As previously mentioned, in order to control the risk of false positives, we explicitly incorporate the desired type-I error rate into the selection of λ. To do this, we employ a parametric bootstrap based on the joint models (1) and (2). Model (2) can be viewed as a “null” model, as it assumes a fixed α for the entire population. Thus, we can use the resulting estimated conditional probabilities to perform a parametric bootstrap. Suppose we have fit the joint models (1) and (2), giving estimates of P(D_i = 1|Y_i, z_i) for each subject, as well as random effect estimates, b̂₁, …, b̂_N. In addition, suppose we have obtained a tree, T₀, using the above algorithm with one of the proposed splitting criteria. We now select λ as follows:

1. Using the estimated probabilities, generate new binary outcome indicators, $D_1^{(1)\ast },\dots ,D_N^{(1)\ast }$, where $D_i^{(1)\ast }~\text{Bernoulli}(\widehat{P}(D_i=1\mid {\mathbf{Y}}_i,{\mathbf{z}}_i))$.

2. Using data $(D_1^{(1)\ast },{\mathbf{z}}_1),\dots ,(D_N^{(1)\ast },{\mathbf{z}}_N)$, obtain a tree, T⁽¹⁾.

3. Using (8), obtain the sequence of λ values which correspond to each subtree, and select the smallest value of λ which returns the null tree, say λ⁽¹⁾.

4. Repeat steps 2 and 3 M − 1 times, giving M “null” complexity parameter values, λ⁽¹⁾, …, λ^(M).

5. Choose the “final” λ value, λ_δ, to be the 1 − δ^th percentile of λ⁽¹⁾, …, λ^(M), where δ is the desired type-I error rate. The “final” tree, T_δ, is then found by using (8) to obtain the subtree for T₀ which corresponds to λ_δ.
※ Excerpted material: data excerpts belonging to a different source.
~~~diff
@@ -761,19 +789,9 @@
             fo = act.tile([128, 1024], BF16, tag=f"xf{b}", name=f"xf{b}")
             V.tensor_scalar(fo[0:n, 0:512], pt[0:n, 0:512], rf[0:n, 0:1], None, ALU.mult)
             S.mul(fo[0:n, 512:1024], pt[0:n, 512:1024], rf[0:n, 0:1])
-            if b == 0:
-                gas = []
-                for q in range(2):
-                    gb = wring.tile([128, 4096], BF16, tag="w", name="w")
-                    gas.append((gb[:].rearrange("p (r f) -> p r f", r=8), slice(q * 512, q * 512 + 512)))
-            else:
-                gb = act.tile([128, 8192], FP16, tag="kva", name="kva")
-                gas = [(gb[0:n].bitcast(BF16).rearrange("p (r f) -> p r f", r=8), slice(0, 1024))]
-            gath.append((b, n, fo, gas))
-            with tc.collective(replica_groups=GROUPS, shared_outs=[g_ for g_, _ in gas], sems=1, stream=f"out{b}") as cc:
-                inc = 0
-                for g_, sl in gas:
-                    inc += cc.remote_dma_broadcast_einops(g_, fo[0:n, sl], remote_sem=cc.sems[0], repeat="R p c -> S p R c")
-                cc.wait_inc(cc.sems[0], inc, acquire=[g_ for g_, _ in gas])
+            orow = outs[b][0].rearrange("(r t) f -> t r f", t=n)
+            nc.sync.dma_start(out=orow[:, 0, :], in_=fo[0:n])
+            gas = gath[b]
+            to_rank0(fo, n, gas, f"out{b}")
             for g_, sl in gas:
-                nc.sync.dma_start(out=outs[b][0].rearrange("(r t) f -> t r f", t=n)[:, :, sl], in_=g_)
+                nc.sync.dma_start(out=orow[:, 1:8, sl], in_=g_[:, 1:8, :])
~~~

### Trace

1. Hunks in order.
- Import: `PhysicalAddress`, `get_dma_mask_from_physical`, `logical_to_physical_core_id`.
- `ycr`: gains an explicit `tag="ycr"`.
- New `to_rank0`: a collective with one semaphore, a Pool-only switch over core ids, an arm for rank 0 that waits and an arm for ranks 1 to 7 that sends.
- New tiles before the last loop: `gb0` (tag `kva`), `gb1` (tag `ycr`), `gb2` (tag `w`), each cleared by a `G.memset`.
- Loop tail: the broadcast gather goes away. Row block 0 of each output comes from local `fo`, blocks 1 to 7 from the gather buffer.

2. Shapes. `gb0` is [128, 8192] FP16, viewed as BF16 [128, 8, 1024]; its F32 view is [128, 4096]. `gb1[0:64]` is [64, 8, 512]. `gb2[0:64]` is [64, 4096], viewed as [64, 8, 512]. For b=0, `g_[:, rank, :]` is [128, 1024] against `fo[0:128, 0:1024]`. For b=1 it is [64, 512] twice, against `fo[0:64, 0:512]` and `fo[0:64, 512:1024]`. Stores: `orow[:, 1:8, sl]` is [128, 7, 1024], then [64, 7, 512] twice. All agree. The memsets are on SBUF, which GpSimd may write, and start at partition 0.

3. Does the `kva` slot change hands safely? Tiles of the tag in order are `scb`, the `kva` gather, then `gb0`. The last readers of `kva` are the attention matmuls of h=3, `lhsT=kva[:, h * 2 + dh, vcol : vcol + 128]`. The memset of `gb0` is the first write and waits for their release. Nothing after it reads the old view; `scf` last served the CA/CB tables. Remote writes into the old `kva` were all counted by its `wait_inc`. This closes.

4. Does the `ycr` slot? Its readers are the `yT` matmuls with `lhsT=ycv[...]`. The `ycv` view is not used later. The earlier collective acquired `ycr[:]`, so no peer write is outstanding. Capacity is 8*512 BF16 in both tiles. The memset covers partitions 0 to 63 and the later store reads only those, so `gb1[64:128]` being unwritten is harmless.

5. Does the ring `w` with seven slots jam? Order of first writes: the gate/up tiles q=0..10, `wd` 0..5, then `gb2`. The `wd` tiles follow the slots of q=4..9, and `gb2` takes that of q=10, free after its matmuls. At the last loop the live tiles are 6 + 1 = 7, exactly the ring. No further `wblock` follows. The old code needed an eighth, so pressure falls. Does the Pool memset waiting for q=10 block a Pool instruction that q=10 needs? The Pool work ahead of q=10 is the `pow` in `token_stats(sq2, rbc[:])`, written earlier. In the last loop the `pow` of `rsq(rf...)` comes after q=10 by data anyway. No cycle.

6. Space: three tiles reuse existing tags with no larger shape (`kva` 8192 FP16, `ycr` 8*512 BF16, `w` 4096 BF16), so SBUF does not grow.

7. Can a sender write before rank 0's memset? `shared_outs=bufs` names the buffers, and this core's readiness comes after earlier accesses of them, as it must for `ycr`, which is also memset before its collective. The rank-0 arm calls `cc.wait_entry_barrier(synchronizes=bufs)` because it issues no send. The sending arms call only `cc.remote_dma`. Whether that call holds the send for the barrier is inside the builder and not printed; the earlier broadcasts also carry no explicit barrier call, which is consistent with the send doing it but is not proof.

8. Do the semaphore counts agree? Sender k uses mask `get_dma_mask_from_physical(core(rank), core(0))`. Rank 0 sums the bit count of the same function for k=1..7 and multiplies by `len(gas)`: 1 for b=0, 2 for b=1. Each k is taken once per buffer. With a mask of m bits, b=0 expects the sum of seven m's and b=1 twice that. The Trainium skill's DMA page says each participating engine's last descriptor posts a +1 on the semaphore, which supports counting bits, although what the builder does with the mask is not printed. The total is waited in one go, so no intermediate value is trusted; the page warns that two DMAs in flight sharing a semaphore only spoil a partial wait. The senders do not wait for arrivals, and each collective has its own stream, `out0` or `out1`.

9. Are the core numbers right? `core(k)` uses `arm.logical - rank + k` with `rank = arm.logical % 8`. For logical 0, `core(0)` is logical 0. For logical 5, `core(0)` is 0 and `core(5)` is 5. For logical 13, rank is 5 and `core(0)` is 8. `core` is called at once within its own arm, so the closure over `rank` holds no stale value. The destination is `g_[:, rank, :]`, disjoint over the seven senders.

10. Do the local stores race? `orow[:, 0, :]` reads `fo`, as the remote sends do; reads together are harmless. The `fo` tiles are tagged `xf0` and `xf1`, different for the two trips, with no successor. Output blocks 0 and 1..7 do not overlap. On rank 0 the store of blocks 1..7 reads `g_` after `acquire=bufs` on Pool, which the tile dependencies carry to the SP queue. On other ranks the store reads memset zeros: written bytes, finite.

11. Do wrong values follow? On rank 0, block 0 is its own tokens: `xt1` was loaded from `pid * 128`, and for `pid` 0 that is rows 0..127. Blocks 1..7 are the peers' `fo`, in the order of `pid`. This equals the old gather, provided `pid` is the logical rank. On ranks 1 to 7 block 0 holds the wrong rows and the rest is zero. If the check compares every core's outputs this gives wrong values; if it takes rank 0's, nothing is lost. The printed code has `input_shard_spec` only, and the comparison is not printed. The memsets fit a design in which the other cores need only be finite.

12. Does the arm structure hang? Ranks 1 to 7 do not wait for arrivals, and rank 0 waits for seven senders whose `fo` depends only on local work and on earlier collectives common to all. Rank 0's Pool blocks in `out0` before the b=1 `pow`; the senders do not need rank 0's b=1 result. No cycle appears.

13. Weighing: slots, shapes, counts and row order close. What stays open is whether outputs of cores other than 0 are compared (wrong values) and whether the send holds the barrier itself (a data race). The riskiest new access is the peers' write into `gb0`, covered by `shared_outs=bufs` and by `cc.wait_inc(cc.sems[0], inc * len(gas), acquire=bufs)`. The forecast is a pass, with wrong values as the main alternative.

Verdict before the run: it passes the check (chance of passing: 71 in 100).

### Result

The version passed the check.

Because the bootstrap data is generated under a null model, using λ_δ to select the final tree should lead to the desired type-I error. Note that, though we use (8), we select the tuning parameter value which corresponds to a desired type-I error rate, rather than that which minimizes (8) (or a cross-validated estimate of (8)). For the remainder of this paper, λ_δP and λ_δL will denote the λ_δ values for trees constructed using s_P(ψ) and s_L(ψ) respectively.

2.2.3. Evaluation of Identified Subgroups

The selection of a non-null tree suggests that one or more subgroups exist; however, once a tree is selected, one will generally wish to assess the degree of enhancement within each of the identified subgroups, which in our case means assessing the strength of the relationship between c_i(t_*) and D_i within each subgroup. To do this for a given subgroup, say A, we simply obtain the within-A test statistic for α, i.e. α̂_A/SE(α̂_A), by re-fitting (2) using only subjects in A. We then compare â_A/SE(α̂_A) to the complete-data statistic, α̂/SE(α̂). Note that, because trees may vary widely in complexity, A could be one-dimensional or multi-dimensional. It is desirable that we remain consistent with the form of the model used to choose splits, so when choosing splits with s_L(ψ), we assess enhancement of identified subgroups using the linear analog of (2). That is, the enhancement of A is assessed using γ̂_1A/SE(γ̂_1A) based on c_i(t_*) = γ₀ + θ^Tz_i + γ₁D_i + ε_i. These statistics may be positive or negative, and any value which is larger than the complete data value in magnitude suggests potential enhancement. Rather than suggesting a ‘hard’ rule for determining enhancement, we recommend that the practitioner compute these statistics and use them as a guide to describe the characteristics of the identified subgroups. If preferred, one could instead directly compare the within-A estimate and the complete data estimates (i.e. without rescaling by the standard errors).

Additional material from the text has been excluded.